Why this pattern works?
What I like most about ArcticTraining’s design is that it:
- Encourages composition over inheritance
- Keeps control flow explicit
- Makes configuration executable
- Scales well as the system grows
Wrap up
This codebase is a great reminder that good architecture doesn’t require exotic patterns or heavy frameworks. A small set of ideas — registries, factories, callbacks, and configuration — applied consistently can go a long way.
Here are a few practical heuristics for spotting when these patterns might be useful.
Factory smell: conditionals on configuration
If you see code like this:
if config.type == "causal":
data = CausalDataFactory(...)
elif config.type == "sft":
data = SFTDataFactory(...)
elif config.type == "rlhf":
...
this is a factory smell. You’re selecting behavior based on runtime configuration. A factory pattern helps turn names into objects and removes conditional logic from your application code.

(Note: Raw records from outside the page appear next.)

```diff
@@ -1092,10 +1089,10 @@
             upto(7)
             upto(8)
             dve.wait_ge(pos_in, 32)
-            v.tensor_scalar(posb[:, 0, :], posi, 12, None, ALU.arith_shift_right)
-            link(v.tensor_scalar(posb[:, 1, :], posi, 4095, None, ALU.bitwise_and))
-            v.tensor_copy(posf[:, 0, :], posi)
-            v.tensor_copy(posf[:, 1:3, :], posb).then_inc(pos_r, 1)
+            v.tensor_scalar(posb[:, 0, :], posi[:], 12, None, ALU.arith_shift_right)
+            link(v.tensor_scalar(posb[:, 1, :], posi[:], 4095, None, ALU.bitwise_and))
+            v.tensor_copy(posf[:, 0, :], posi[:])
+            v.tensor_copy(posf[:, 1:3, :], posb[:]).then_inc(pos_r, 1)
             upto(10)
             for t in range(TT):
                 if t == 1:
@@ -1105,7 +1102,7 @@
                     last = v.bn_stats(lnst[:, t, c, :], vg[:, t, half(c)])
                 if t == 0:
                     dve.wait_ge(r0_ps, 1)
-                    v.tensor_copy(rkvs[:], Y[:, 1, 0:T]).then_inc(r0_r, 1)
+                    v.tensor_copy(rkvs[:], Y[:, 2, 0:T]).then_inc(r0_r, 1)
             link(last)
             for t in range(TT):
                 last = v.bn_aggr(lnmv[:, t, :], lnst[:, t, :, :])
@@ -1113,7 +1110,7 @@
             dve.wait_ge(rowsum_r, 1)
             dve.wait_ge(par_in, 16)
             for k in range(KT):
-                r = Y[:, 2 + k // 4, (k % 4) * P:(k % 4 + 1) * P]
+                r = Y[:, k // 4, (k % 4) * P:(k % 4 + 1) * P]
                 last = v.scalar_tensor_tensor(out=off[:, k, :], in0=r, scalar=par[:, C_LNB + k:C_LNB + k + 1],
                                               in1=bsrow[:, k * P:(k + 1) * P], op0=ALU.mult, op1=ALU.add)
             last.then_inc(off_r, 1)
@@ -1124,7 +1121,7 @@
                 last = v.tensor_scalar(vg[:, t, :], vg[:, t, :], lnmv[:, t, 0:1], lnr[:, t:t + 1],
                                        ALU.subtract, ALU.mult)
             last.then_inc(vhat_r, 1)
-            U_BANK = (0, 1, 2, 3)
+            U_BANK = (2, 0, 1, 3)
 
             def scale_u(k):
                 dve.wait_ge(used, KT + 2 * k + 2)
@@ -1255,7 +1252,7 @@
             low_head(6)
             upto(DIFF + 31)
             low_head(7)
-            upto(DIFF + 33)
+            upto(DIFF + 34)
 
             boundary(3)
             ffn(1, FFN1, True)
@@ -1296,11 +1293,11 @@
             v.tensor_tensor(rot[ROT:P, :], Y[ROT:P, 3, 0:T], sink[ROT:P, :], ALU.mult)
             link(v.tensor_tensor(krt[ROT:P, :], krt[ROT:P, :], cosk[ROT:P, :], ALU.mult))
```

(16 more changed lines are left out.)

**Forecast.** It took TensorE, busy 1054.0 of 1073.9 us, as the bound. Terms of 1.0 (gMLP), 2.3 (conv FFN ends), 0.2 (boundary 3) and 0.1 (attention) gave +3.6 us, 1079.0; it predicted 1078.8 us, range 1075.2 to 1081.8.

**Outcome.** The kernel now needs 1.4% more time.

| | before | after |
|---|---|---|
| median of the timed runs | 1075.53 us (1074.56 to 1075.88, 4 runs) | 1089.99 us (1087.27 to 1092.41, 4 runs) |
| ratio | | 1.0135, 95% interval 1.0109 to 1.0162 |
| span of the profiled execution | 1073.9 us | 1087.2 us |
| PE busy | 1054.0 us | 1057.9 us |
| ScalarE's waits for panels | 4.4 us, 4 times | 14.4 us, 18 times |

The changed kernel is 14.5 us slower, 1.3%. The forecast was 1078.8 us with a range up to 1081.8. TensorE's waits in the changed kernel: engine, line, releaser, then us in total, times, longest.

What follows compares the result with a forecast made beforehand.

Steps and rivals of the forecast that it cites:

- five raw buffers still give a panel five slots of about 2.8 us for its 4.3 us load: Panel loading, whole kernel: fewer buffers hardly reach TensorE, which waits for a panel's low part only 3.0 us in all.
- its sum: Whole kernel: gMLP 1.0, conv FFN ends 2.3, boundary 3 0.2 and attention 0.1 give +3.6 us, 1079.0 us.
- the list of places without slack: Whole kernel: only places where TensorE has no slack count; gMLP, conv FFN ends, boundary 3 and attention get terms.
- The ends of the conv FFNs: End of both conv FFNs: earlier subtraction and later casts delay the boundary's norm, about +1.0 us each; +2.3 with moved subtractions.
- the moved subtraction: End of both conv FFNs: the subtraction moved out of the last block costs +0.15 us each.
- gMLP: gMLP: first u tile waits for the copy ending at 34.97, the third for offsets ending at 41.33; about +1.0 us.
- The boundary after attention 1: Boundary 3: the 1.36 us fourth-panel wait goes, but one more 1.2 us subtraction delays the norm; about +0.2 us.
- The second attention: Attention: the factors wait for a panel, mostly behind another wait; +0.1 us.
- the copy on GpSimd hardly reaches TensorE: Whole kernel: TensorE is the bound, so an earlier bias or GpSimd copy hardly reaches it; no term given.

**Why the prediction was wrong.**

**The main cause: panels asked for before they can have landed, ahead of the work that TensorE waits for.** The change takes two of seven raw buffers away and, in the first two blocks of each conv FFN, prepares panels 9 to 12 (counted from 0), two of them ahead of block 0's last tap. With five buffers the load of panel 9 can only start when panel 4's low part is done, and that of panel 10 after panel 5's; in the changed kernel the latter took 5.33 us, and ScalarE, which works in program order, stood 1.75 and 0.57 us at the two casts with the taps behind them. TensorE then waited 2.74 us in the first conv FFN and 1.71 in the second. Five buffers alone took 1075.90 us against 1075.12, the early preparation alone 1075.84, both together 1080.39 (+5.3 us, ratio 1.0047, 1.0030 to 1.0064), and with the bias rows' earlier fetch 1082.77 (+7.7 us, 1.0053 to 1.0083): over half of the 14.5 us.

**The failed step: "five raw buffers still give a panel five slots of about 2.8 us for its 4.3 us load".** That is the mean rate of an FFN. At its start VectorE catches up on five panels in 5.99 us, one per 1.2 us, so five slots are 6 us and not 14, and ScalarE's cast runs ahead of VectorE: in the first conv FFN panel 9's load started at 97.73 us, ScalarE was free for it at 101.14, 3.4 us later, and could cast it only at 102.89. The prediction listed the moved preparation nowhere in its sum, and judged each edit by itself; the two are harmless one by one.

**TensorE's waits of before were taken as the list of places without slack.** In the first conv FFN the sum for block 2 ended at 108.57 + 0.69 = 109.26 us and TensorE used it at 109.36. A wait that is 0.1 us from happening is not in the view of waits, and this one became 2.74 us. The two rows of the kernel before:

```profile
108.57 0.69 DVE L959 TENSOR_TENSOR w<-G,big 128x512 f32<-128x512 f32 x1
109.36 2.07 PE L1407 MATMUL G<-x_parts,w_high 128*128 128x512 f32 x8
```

Registry smell: manual bookkeeping
If you start maintaining a dictionary like this:
FACTORIES = {
"causal": CausalDataFactory,
"sft": SFTDataFactory,
}
this is where a registry becomes useful. A registry allows implementations to register themselves automatically, avoiding centralized bookkeeping and making it easier to extend the system without modifying existing code.

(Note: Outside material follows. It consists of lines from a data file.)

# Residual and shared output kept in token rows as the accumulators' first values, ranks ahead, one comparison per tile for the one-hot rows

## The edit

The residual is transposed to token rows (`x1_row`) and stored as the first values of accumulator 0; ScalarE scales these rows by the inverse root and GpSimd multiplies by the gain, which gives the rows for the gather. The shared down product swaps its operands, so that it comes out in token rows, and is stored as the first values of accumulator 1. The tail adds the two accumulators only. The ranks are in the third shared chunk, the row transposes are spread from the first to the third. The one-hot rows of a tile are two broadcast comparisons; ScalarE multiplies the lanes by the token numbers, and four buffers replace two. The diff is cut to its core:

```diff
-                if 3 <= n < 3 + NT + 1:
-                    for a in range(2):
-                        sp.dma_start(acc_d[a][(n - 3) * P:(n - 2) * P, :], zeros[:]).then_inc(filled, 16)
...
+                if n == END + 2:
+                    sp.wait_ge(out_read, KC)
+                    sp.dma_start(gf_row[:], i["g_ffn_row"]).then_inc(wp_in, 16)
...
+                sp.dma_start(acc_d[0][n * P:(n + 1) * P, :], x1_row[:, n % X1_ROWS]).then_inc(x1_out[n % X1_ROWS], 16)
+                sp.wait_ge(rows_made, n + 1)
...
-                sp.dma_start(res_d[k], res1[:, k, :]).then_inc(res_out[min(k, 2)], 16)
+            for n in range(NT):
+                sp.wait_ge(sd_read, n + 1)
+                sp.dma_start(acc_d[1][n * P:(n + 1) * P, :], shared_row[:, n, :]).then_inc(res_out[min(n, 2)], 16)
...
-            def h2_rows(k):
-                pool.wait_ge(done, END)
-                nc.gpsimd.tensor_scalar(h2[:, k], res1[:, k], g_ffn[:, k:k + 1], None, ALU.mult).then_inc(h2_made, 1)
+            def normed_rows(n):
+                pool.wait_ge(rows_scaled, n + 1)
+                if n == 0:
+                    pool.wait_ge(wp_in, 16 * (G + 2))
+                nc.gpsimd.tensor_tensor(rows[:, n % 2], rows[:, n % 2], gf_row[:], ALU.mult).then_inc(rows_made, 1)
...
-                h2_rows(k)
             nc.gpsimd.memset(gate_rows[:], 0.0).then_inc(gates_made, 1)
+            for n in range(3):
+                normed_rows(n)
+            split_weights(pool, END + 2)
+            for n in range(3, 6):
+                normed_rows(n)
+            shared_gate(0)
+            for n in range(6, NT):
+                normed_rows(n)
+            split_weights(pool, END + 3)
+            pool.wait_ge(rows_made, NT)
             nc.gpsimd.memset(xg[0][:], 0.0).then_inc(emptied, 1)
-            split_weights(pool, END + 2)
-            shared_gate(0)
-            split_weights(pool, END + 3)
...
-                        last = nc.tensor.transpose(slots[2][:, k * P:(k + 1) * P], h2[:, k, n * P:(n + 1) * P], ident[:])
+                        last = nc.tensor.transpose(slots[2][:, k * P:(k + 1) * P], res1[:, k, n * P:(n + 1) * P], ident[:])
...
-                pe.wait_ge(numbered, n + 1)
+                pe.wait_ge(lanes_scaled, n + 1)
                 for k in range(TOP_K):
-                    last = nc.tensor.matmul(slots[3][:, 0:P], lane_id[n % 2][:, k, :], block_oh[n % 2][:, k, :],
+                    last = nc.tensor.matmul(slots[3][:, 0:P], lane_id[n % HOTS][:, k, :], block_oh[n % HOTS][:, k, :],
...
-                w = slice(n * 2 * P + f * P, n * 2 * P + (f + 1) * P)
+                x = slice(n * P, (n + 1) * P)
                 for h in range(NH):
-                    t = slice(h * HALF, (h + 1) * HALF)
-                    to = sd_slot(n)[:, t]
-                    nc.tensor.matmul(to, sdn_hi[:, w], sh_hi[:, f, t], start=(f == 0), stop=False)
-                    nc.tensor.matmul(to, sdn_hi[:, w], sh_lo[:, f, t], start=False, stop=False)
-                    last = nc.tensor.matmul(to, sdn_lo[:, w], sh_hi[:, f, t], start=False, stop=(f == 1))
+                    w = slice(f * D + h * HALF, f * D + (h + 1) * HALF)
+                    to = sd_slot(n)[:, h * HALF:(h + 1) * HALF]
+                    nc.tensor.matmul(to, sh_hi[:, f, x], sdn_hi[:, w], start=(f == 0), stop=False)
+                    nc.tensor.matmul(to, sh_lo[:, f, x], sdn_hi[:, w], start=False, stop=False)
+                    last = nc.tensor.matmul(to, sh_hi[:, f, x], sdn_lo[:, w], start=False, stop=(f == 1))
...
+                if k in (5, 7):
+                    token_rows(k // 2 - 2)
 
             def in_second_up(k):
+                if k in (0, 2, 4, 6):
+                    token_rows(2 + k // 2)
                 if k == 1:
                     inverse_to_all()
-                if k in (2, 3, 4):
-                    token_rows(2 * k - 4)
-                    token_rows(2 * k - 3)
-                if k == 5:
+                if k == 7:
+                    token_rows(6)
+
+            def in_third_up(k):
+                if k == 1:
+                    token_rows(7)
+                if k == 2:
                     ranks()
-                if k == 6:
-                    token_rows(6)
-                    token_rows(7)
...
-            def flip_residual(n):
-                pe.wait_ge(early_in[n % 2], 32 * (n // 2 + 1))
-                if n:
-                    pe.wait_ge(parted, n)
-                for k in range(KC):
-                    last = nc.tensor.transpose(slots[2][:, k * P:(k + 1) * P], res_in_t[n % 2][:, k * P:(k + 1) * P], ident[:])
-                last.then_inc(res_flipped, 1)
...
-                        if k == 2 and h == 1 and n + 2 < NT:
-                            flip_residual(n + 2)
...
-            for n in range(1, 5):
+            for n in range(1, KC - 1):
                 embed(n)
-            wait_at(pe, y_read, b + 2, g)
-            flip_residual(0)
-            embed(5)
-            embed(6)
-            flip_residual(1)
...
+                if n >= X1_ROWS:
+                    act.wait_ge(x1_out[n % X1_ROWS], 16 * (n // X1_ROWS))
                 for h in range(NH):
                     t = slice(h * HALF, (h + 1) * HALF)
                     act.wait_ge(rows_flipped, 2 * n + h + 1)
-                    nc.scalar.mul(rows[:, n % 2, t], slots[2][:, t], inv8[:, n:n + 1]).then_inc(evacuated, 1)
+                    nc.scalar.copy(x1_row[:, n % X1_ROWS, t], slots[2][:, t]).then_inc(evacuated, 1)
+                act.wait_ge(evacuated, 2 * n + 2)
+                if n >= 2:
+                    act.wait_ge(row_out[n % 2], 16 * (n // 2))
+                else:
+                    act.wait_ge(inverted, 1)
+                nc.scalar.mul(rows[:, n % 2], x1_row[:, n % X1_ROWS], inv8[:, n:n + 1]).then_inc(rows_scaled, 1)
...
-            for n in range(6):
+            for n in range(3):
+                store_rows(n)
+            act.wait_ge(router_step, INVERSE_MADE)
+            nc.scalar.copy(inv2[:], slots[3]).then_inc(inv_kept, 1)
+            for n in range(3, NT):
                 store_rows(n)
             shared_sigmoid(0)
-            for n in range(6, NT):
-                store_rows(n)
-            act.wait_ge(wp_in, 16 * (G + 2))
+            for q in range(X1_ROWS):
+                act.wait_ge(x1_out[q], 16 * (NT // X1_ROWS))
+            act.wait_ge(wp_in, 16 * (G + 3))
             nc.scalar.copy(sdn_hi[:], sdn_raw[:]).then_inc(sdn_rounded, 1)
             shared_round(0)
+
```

Callback smell: subclassing to tweak behavior
If you find yourself writing subclasses like:
class MyDataFactory(BaseDataFactory):
def load(self):
data = super().load()
data = slice(data)
data = pack(data)
return data
and another subclass like:
class MyOtherDataFactory(BaseDataFactory):
def load(self):
data = super().load()
data = filter(data)
return data
this is a signal that inheritance is being used to compose behavior. Callbacks solve this by allowing extensions to hook into well-defined lifecycle points without overriding methods. Instead of choosing one subclass, multiple behaviors can be composed declaratively and applied in a predictable order.